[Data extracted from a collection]
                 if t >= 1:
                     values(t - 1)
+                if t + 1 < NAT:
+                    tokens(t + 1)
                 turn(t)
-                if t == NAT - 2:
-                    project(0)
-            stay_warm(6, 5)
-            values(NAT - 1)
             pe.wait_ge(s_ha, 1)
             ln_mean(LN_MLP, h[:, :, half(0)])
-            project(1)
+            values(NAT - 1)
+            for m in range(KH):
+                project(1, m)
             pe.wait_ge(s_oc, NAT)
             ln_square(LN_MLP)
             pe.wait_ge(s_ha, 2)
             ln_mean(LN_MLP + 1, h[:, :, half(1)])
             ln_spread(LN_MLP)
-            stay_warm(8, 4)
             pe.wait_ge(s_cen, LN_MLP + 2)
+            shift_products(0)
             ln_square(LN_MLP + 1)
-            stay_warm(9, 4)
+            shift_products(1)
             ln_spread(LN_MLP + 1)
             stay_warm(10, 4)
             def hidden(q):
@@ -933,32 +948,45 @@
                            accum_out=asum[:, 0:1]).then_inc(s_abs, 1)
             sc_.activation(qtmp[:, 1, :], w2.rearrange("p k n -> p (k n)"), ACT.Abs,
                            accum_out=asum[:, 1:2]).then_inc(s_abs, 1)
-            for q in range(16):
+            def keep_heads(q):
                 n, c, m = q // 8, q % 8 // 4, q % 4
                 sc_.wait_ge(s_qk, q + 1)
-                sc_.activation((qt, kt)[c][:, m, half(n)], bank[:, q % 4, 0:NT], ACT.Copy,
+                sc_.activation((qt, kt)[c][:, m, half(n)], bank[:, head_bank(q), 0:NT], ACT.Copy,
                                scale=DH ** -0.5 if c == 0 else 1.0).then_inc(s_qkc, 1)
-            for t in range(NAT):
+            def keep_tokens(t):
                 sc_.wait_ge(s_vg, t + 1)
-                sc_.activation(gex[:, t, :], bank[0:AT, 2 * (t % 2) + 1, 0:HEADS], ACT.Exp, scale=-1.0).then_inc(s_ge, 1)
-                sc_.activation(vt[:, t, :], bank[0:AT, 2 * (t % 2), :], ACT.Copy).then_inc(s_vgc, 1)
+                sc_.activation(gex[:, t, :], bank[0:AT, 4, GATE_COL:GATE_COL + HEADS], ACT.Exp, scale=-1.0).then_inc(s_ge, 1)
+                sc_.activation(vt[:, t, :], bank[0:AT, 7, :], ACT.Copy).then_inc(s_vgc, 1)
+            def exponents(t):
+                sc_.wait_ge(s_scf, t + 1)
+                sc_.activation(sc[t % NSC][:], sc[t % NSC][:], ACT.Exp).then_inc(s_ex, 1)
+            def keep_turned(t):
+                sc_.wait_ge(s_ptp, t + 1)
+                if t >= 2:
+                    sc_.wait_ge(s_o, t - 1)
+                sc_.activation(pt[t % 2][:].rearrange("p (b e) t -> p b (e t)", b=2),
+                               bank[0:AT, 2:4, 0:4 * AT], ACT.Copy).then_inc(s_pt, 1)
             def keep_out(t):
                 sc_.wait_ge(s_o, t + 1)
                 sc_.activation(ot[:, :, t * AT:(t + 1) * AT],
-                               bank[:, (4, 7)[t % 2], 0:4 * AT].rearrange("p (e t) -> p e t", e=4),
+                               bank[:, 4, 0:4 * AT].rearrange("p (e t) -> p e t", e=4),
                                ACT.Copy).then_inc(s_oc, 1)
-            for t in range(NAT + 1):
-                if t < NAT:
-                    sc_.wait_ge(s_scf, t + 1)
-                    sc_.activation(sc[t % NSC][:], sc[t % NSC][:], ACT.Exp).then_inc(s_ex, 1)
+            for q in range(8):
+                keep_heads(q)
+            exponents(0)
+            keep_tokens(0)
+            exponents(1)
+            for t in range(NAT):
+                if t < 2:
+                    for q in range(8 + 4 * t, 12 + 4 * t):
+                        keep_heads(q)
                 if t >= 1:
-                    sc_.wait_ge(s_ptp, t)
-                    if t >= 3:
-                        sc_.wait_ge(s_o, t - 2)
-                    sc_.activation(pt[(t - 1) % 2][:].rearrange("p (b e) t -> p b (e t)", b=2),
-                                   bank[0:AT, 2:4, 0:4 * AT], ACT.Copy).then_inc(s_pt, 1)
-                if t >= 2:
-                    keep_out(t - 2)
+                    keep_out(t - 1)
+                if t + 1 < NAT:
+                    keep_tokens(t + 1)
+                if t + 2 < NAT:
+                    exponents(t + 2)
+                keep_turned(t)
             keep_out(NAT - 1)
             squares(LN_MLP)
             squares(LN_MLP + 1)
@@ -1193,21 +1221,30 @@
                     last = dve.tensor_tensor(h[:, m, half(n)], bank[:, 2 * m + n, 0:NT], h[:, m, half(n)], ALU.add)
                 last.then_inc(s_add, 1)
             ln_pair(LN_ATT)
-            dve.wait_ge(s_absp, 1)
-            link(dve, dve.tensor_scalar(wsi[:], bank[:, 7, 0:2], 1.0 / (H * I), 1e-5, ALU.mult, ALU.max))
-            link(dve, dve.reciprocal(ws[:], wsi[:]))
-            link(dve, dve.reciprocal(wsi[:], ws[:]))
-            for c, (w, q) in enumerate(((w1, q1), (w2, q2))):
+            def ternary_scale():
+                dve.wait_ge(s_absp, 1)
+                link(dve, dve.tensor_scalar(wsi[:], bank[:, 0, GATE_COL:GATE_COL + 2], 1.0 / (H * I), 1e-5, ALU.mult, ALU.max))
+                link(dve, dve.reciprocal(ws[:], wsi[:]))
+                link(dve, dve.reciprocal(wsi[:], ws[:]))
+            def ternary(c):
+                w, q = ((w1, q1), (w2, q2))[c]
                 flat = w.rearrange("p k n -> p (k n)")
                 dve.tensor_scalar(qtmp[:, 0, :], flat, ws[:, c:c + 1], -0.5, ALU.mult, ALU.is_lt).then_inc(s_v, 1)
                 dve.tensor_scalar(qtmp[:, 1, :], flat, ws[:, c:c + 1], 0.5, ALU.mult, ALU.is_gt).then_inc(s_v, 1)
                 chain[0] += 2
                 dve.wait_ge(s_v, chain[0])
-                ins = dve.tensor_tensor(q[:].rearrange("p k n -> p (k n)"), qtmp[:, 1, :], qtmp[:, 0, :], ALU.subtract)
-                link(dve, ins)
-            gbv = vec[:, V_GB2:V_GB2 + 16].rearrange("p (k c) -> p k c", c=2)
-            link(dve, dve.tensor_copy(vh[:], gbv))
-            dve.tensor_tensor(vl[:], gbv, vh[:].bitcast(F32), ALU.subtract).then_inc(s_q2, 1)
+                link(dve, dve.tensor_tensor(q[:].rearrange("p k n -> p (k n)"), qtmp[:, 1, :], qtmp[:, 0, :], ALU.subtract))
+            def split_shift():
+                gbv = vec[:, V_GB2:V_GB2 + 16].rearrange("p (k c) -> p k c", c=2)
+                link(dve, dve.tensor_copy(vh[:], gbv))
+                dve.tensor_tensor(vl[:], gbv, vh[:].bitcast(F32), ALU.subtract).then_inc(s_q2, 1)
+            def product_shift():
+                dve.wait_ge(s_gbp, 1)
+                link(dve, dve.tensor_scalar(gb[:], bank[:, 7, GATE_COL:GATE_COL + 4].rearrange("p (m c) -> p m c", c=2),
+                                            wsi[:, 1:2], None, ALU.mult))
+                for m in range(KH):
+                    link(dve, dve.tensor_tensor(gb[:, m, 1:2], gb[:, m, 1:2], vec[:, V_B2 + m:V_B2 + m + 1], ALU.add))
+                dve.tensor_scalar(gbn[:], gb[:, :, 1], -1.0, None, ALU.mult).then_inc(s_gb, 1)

## Exercise goal:
Every line above must be repeated exactly as it appears.

## Answer to the exercise:
                 if t >= 1:
                     values(t - 1)
+                if t + 1 < NAT:
+                    tokens(t + 1)
                 turn(t)
-                if t == NAT - 2:
-                    project(0)
-            stay_warm(6, 5)
-            values(NAT - 1)
             pe.wait_ge(s_ha, 1)
             ln_mean(LN_MLP, h[:, :, half(0)])
-            project(1)
+            values(NAT - 1)
+            for m in range(KH):
+                project(1, m)
             pe.wait_ge(s_oc, NAT)
             ln_square(LN_MLP)
             pe.wait_ge(s_ha, 2)
             ln_mean(LN_MLP + 1, h[:, :, half(1)])
             ln_spread(LN_MLP)
-            stay_warm(8, 4)
             pe.wait_ge(s_cen, LN_MLP + 2)
+            shift_products(0)
             ln_square(LN_MLP + 1)
-            stay_warm(9, 4)
+            shift_products(1)
             ln_spread(LN_MLP + 1)
             stay_warm(10, 4)
             def hidden(q):
@@ -933,32 +948,45 @@
                            accum_out=asum[:, 0:1]).then_inc(s_abs, 1)
             sc_.activation(qtmp[:, 1, :], w2.rearrange("p k n -> p (k n)"), ACT.Abs,
                            accum_out=asum[:, 1:2]).then_inc(s_abs, 1)
-            for q in range(16):
+            def keep_heads(q):
                 n, c, m = q // 8, q % 8 // 4, q % 4
                 sc_.wait_ge(s_qk, q + 1)
-                sc_.activation((qt, kt)[c][:, m, half(n)], bank[:, q % 4, 0:NT], ACT.Copy,
+                sc_.activation((qt, kt)[c][:, m, half(n)], bank[:, head_bank(q), 0:NT], ACT.Copy,
                                scale=DH ** -0.5 if c == 0 else 1.0).then_inc(s_qkc, 1)
-            for t in range(NAT):
+            def keep_tokens(t):
                 sc_.wait_ge(s_vg, t + 1)
-                sc_.activation(gex[:, t, :], bank[0:AT, 2 * (t % 2) + 1, 0:HEADS], ACT.Exp, scale=-1.0).then_inc(s_ge, 1)
-                sc_.activation(vt[:, t, :], bank[0:AT, 2 * (t % 2), :], ACT.Copy).then_inc(s_vgc, 1)
+                sc_.activation(gex[:, t, :], bank[0:AT, 4, GATE_COL:GATE_COL + HEADS], ACT.Exp, scale=-1.0).then_inc(s_ge, 1)
+                sc_.activation(vt[:, t, :], bank[0:AT, 7, :], ACT.Copy).then_inc(s_vgc, 1)
+            def exponents(t):
+                sc_.wait_ge(s_scf, t + 1)
+                sc_.activation(sc[t % NSC][:], sc[t % NSC][:], ACT.Exp).then_inc(s_ex, 1)
+            def keep_turned(t):
+                sc_.wait_ge(s_ptp, t + 1)
+                if t >= 2:
+                    sc_.wait_ge(s_o, t - 1)
+                sc_.activation(pt[t % 2][:].rearrange("p (b e) t -> p b (e t)", b=2),
+                               bank[0:AT, 2:4, 0:4 * AT], ACT.Copy).then_inc(s_pt, 1)
             def keep_out(t):
                 sc_.wait_ge(s_o, t + 1)
                 sc_.activation(ot[:, :, t * AT:(t + 1) * AT],
-                               bank[:, (4, 7)[t % 2], 0:4 * AT].rearrange("p (e t) -> p e t", e=4),
+                               bank[:, 4, 0:4 * AT].rearrange("p (e t) -> p e t", e=4),
                                ACT.Copy).then_inc(s_oc, 1)
-            for t in range(NAT + 1):
-                if t < NAT:
-                    sc_.wait_ge(s_scf, t + 1)
-                    sc_.activation(sc[t % NSC][:], sc[t % NSC][:], ACT.Exp).then_inc(s_ex, 1)
+            for q in range(8):
+                keep_heads(q)
+            exponents(0)
+            keep_tokens(0)
+            exponents(1)
+            for t in range(NAT):
+                if t < 2:
+                    for q in range(8 + 4 * t, 12 + 4 * t):
+                        keep_heads(q)
                 if t >= 1:
-                    sc_.wait_ge(s_ptp, t)
-                    if t >= 3:
-                        sc_.wait_ge(s_o, t - 2)
-                    sc_.activation(pt[(t - 1) % 2][:].rearrange("p (b e) t -> p b (e t)", b=2),
-                                   bank[0:AT, 2:4, 0:4 * AT], ACT.Copy).then_inc(s_pt, 1)
-                if t >= 2:
-                    keep_out(t - 2)
+                    keep_out(t - 1)
+                if t + 1 < NAT:
+                    keep_tokens(t + 1)
+                if t + 2 < NAT:
+                    exponents(t + 2)
+                keep_turned(t)
             keep_out(NAT - 1)
             squares(LN_MLP)
             squares(LN_MLP + 1)
@@ -1193,21 +1221,30 @@
                     last = dve.tensor_tensor(h[:, m, half(n)], bank[:, 2 * m + n, 0:NT], h[:, m, half(n)], ALU.add)
                 last.then_inc(s_add, 1)
             ln_pair(LN_ATT)
-            dve.wait_ge(s_absp, 1)
-            link(dve, dve.tensor_scalar(wsi[:], bank[:, 7, 0:2], 1.0 / (H * I), 1e-5, ALU.mult, ALU.max))
-            link(dve, dve.reciprocal(ws[:], wsi[:]))
-            link(dve, dve.reciprocal(wsi[:], ws[:]))
-            for c, (w, q) in enumerate(((w1, q1), (w2, q2))):
+            def ternary_scale():
+                dve.wait_ge(s_absp, 1)
+                link(dve, dve.tensor_scalar(wsi[:], bank[:, 0, GATE_COL:GATE_COL + 2], 1.0 / (H * I), 1e-5, ALU.mult, ALU.max))
+                link(dve, dve.reciprocal(ws[:], wsi[:]))
+                link(dve, dve.reciprocal(wsi[:], ws[:]))
+            def ternary(c):
+                w, q = ((w1, q1), (w2, q2))[c]
                 flat = w.rearrange("p k n -> p (k n)")
                 dve.tensor_scalar(qtmp[:, 0, :], flat, ws[:, c:c + 1], -0.5, ALU.mult, ALU.is_lt).then_inc(s_v, 1)
                 dve.tensor_scalar(qtmp[:, 1, :], flat, ws[:, c:c + 1], 0.5, ALU.mult, ALU.is_gt).then_inc(s_v, 1)
                 chain[0] += 2
                 dve.wait_ge(s_v, chain[0])
-                ins = dve.tensor_tensor(q[:].rearrange("p k n -> p (k n)"), qtmp[:, 1, :], qtmp[:, 0, :], ALU.subtract)
-                link(dve, ins)
-            gbv = vec[:, V_GB2:V_GB2 + 16].rearrange("p (k c) -> p k c", c=2)
-            link(dve, dve.tensor_copy(vh[:], gbv))
-            dve.tensor_tensor(vl[:], gbv, vh[:].bitcast(F32), ALU.subtract).then_inc(s_q2, 1)
+                link(dve, dve.tensor_tensor(q[:].rearrange("p k n -> p (k n)"), qtmp[:, 1, :], qtmp[:, 0, :], ALU.subtract))
+            def split_shift():
+                gbv = vec[:, V_GB2:V_GB2 + 16].rearrange("p (k c) -> p k c", c=2)
+                link(dve, dve.tensor_copy(vh[:], gbv))
+                dve.tensor_tensor(vl[:], gbv, vh[:].bitcast(F32), ALU.subtract).then_inc(s_q2, 1)
+            def product_shift():
+                dve.wait_ge(s_gbp, 1)
+                link(dve, dve.tensor_scalar(gb[:], bank[:, 7, GATE_COL:GATE_COL + 4].rearrange("p (m c) -> p m c", c=2),
+                                            wsi[:, 1:2], None, ALU.mult))
+                for m in range(KH):
+                    link(dve, dve.tensor_tensor(gb[:, m, 1:2], gb[:, m, 1:2], vec[:, V_B2 + m:V_B2 + m + 1], ALU.add))
+                dve.tensor_scalar(gbn[:], gb[:, :, 1], -1.0, None, ALU.mult).then_inc(s_gb, 1)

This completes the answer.